Data for analysis:

━━━━━━

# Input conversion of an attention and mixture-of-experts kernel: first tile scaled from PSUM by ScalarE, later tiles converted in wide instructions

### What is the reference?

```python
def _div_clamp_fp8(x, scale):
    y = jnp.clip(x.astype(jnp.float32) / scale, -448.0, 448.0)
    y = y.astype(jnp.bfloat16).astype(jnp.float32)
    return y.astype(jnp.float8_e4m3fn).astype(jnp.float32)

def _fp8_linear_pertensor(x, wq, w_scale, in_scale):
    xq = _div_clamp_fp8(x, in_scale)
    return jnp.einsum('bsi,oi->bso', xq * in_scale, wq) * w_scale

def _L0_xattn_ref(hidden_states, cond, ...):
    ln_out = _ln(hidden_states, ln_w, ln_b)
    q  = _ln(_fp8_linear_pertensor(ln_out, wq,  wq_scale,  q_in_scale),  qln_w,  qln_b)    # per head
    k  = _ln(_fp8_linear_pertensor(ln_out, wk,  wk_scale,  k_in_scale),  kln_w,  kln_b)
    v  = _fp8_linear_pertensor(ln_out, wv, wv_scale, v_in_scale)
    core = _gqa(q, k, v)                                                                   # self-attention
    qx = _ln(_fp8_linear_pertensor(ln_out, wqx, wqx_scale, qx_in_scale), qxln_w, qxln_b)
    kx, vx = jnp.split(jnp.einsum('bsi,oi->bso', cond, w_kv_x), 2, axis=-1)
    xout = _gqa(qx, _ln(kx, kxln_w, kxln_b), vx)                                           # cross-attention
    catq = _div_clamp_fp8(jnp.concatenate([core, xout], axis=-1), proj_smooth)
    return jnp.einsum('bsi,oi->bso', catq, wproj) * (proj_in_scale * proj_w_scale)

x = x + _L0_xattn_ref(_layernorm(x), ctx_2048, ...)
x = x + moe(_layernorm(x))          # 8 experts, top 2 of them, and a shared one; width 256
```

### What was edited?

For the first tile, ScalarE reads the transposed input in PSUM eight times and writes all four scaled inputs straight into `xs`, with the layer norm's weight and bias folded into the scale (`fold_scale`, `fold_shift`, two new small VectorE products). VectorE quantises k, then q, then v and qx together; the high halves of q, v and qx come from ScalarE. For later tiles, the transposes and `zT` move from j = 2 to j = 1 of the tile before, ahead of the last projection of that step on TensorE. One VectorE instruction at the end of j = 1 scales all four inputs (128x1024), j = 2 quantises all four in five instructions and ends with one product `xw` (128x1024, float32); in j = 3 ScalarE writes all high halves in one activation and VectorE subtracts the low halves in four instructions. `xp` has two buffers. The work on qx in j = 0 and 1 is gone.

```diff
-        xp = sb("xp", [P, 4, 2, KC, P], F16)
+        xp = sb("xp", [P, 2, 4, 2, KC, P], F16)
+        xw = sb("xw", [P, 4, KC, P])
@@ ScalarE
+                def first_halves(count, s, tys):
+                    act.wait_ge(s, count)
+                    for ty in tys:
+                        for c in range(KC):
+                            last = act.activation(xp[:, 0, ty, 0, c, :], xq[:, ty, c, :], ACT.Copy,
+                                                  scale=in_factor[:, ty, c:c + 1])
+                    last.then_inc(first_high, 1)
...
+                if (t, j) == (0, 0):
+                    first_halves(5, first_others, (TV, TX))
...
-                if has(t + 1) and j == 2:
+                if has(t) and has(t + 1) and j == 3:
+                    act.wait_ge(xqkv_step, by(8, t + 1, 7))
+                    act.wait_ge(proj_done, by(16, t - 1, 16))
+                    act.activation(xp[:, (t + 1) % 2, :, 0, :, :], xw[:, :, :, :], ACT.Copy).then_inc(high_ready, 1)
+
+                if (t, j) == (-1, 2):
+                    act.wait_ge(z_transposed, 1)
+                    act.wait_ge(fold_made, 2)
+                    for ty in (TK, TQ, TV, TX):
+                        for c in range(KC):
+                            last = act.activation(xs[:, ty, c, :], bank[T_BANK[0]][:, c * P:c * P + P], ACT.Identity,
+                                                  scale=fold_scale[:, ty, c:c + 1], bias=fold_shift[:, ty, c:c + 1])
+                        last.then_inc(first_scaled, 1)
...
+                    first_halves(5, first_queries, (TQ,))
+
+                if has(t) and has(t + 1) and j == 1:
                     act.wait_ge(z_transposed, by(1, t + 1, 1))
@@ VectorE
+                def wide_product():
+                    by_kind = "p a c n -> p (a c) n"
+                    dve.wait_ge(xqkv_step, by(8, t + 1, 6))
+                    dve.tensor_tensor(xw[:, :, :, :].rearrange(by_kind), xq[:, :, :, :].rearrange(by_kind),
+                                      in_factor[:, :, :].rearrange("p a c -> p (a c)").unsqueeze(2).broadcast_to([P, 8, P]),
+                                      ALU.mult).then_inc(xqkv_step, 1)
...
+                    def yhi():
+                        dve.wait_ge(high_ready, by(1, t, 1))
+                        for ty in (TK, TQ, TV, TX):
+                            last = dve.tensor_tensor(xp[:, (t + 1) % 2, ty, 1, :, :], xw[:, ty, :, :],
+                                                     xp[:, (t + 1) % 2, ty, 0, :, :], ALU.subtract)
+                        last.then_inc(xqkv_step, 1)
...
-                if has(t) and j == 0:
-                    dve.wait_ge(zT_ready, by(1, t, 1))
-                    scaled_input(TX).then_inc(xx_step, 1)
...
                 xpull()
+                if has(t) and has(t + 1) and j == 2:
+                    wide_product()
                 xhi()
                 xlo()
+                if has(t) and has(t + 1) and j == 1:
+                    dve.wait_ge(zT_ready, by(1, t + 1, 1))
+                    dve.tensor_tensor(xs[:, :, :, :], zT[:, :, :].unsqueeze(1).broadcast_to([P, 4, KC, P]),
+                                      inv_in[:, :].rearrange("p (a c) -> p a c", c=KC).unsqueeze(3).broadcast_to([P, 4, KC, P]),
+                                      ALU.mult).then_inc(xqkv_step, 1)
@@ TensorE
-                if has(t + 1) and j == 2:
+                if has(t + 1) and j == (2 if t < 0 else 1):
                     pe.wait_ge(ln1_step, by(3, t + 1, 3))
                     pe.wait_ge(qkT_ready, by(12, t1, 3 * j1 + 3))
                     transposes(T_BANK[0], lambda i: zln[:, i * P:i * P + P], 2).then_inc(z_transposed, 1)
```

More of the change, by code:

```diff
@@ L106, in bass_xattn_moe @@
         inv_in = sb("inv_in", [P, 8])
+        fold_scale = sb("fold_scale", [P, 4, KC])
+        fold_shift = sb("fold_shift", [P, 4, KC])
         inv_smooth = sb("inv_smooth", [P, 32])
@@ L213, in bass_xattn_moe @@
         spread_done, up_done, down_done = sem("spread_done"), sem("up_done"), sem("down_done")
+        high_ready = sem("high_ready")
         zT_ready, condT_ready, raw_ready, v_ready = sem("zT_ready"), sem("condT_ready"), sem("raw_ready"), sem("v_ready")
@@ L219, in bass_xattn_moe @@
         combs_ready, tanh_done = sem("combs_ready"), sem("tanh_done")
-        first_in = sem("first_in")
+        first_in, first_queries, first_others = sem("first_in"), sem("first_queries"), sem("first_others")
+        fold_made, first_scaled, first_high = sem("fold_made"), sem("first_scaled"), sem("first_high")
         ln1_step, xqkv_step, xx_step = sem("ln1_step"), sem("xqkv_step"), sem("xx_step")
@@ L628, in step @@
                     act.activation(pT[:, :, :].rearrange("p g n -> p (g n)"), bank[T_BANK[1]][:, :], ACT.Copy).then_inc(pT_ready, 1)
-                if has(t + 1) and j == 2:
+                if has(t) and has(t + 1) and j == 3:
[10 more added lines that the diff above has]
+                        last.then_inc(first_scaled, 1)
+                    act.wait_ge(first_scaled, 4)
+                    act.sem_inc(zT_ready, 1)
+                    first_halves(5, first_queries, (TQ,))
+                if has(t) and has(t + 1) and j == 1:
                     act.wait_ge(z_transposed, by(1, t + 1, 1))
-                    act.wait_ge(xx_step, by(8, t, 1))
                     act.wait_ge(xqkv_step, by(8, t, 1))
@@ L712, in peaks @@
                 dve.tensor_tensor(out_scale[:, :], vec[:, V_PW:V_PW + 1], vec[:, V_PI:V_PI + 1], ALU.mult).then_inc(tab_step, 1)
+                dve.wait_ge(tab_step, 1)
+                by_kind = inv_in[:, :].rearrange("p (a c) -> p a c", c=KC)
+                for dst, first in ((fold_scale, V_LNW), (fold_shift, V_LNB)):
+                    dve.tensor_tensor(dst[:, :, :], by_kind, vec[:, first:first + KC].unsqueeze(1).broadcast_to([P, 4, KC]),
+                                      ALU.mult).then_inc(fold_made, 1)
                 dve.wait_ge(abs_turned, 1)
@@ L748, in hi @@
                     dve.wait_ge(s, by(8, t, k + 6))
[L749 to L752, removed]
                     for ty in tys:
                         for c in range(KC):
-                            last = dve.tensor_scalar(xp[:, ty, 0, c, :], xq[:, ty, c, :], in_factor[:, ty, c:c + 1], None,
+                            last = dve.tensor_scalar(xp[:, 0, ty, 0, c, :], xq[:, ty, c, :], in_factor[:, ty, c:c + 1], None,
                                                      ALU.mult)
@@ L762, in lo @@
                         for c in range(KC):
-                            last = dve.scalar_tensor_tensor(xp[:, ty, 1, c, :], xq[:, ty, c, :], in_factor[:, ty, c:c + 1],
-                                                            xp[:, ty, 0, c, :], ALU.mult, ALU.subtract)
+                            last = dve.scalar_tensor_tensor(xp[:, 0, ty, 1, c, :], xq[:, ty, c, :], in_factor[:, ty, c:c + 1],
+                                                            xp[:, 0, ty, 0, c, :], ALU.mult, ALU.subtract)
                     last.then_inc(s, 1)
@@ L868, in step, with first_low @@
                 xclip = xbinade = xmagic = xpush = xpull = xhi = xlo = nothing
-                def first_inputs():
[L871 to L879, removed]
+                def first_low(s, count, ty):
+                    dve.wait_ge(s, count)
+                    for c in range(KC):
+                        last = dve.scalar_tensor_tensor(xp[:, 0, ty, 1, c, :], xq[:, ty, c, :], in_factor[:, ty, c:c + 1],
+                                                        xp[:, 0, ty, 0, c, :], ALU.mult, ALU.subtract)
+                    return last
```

━━━━━━

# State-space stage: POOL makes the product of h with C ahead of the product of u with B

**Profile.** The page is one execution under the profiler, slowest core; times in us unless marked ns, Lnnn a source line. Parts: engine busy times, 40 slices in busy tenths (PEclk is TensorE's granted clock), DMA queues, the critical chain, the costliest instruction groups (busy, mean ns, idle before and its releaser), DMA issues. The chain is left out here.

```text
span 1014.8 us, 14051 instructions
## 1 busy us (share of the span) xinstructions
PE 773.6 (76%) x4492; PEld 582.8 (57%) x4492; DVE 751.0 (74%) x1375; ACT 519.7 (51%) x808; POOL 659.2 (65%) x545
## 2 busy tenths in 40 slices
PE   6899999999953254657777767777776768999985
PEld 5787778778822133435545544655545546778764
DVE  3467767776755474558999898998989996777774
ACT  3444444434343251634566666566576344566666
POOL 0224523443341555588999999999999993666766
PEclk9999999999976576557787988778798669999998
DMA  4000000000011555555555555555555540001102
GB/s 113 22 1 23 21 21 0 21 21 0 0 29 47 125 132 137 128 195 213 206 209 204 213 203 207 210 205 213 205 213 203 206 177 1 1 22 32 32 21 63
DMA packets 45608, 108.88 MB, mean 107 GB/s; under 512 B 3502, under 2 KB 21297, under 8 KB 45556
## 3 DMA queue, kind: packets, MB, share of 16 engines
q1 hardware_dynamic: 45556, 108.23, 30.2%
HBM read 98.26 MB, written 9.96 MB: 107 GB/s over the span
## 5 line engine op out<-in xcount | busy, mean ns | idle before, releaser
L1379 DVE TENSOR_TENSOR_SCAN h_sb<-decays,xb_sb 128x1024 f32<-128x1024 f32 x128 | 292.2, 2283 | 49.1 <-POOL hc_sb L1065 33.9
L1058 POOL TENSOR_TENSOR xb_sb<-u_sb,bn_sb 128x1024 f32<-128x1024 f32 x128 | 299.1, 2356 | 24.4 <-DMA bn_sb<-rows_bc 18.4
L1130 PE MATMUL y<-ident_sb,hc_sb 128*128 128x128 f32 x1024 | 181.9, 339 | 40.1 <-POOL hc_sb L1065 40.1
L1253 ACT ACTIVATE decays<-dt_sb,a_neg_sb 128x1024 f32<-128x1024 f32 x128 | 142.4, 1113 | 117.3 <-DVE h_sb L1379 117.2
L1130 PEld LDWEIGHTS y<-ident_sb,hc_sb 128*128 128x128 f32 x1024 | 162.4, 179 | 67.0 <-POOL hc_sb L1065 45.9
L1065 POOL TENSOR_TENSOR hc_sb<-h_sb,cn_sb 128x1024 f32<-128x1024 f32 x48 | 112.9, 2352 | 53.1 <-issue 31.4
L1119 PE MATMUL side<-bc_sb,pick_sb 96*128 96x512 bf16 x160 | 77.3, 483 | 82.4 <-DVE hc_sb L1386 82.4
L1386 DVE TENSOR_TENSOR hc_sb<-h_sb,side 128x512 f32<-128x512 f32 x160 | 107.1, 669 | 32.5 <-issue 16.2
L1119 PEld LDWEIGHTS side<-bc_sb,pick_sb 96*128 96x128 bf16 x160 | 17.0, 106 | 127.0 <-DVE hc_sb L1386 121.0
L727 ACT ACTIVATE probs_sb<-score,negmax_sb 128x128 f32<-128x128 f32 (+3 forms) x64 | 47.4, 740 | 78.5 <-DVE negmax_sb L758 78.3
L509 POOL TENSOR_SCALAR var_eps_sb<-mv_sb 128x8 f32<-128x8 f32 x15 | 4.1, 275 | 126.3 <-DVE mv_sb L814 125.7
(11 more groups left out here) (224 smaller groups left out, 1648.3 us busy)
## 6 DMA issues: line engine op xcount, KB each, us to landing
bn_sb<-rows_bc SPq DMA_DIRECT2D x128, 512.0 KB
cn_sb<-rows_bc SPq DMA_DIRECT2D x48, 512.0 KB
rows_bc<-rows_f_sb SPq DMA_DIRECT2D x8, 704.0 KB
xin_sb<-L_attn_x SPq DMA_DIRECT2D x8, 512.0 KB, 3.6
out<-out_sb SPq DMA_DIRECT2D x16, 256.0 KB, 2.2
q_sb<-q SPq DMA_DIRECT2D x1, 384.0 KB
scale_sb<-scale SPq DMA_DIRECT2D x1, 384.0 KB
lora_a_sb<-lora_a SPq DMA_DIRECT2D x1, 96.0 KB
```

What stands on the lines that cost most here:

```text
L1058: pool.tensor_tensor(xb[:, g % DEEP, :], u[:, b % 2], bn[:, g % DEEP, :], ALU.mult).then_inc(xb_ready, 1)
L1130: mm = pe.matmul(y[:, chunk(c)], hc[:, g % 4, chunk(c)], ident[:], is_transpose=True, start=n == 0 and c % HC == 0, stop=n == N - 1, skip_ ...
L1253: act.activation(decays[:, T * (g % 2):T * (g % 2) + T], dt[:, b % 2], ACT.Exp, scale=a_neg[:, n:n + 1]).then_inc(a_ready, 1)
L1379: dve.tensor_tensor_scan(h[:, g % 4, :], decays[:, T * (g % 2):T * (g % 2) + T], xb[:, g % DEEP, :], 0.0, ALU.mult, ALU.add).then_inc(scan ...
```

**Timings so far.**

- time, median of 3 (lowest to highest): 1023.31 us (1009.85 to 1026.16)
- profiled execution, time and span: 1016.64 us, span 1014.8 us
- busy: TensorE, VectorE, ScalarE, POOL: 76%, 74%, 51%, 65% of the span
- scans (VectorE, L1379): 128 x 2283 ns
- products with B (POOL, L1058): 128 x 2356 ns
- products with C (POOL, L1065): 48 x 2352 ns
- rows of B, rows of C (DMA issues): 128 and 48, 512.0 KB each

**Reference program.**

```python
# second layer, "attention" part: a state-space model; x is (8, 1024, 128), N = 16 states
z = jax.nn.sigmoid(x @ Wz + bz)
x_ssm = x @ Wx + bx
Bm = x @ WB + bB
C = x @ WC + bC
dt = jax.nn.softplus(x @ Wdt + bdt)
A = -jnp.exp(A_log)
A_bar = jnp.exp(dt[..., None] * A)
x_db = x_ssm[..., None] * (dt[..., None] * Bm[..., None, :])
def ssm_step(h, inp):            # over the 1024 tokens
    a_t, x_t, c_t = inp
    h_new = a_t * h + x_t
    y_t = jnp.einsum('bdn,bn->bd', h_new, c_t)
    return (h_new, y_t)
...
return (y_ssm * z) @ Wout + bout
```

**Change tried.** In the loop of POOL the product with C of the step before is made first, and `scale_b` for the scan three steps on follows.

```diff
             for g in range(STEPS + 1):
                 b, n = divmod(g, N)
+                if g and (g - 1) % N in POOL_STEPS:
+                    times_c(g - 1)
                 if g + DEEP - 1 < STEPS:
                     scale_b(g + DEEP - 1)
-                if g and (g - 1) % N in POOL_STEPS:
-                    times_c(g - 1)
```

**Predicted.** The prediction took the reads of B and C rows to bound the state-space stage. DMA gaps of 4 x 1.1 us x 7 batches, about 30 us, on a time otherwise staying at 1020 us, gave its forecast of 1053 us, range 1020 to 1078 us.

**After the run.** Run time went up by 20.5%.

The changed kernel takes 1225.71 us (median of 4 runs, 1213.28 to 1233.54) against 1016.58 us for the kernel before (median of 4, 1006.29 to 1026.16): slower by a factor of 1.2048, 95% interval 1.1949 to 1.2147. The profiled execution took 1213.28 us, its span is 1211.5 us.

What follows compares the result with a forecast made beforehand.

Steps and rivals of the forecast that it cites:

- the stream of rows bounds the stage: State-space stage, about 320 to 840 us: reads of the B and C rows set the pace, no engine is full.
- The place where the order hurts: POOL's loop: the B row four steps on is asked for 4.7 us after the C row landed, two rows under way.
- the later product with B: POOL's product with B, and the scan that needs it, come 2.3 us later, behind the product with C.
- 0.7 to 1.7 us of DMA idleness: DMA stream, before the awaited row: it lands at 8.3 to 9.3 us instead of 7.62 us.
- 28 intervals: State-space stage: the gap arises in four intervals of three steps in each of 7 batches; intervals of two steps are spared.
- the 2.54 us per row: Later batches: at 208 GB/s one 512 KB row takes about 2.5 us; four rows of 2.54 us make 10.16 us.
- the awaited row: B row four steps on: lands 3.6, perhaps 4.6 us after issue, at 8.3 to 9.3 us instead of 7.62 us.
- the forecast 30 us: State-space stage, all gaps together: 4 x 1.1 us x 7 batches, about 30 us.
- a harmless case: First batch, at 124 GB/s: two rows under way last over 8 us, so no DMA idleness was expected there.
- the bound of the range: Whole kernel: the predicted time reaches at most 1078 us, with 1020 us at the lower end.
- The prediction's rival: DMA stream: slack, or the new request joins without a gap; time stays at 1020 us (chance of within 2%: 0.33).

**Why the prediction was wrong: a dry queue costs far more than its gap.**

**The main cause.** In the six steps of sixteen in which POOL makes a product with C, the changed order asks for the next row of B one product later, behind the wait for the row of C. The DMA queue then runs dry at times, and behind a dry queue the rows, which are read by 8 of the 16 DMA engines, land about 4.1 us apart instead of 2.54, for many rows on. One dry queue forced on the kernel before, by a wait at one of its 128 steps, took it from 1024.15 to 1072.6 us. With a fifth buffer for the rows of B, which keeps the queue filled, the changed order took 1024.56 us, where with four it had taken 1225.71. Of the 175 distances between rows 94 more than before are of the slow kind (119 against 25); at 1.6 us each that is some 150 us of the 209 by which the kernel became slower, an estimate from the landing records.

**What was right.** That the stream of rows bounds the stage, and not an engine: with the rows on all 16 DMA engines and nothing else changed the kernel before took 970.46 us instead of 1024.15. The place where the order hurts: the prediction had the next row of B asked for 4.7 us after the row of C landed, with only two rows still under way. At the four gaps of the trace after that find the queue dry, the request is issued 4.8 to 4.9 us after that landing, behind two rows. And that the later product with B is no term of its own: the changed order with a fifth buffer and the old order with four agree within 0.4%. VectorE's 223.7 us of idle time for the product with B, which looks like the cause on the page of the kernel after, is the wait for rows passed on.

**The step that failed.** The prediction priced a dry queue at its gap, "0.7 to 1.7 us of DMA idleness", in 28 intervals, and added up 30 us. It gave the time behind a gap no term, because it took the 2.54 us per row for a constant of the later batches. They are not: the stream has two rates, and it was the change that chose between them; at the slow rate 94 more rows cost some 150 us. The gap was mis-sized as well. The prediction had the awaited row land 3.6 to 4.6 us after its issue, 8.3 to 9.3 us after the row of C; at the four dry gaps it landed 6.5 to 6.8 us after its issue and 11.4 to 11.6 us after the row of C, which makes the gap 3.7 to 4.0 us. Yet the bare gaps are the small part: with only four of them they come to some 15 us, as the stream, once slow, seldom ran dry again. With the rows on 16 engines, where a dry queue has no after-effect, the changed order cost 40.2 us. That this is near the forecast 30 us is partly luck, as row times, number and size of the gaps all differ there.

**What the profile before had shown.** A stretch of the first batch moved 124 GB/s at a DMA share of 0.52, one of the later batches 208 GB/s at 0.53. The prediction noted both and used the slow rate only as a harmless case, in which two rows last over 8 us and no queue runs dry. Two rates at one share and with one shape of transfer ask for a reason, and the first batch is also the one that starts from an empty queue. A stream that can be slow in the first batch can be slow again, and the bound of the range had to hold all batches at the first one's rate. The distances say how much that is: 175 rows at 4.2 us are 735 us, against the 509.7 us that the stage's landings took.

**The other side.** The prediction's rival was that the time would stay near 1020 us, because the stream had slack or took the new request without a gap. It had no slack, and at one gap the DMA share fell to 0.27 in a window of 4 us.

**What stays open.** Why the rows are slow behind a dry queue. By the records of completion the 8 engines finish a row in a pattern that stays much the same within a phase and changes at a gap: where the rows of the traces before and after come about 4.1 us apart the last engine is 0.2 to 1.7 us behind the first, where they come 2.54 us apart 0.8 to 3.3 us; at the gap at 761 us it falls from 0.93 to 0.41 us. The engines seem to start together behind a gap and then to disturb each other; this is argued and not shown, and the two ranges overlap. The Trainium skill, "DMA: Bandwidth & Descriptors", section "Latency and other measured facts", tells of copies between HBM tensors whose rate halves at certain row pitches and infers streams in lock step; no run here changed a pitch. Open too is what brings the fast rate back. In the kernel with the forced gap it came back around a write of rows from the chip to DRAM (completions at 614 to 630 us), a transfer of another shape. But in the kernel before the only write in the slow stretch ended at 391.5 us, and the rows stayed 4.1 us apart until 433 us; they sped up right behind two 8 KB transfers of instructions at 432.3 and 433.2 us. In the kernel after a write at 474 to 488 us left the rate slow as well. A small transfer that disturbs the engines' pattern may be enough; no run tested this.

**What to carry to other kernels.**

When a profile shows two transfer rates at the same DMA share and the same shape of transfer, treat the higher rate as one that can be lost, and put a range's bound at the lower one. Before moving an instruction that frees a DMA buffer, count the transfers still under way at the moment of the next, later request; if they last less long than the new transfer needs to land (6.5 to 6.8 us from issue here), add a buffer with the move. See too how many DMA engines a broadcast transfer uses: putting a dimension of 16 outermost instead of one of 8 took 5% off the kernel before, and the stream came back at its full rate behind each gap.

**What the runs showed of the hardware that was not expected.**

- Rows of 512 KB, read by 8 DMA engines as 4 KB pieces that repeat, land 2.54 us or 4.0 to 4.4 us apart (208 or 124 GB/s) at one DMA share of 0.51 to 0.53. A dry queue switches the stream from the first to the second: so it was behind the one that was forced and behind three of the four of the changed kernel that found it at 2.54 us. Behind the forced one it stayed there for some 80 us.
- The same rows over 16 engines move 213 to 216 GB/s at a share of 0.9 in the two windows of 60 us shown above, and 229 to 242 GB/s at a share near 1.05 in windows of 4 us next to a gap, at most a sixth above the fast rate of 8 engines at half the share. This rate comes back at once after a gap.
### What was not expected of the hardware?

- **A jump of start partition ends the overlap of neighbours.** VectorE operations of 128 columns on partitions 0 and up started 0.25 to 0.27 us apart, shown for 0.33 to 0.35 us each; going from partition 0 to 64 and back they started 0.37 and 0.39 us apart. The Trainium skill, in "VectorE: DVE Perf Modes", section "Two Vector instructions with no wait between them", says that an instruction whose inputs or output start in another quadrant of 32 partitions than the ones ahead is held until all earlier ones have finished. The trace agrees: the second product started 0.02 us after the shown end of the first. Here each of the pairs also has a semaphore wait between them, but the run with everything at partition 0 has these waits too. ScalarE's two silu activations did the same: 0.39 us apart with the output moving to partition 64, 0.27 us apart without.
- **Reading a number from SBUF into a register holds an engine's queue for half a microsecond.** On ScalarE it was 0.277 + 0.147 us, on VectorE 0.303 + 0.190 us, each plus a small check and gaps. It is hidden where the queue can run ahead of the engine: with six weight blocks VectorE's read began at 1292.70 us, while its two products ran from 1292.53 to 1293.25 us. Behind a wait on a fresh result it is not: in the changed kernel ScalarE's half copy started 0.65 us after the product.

━━━━━━

Exercise details:
Identify the lines above with the word "rearrange". Copy them.

Written solution:
+                    dve.tensor_tensor(xw[:, :, :, :].rearrange(by_kind), xq[:, :, :, :].rearrange(by_kind),
+                                      in_factor[:, :, :].rearrange("p a c -> p (a c)").unsqueeze(2).broadcast_to([P, 8, P]),
+                                      inv_in[:, :].rearrange("p (a c) -> p a c", c=KC).unsqueeze(3).broadcast_to([P, 4, KC, P]),
                     act.activation(pT[:, :, :].rearrange("p g n -> p (g n)"), bank[T_BANK[1]][:, :], ACT.Copy).then_inc(pT_ready, 1)
+                by_kind = inv_in[:, :].rearrange("p (a c) -> p a c", c=KC)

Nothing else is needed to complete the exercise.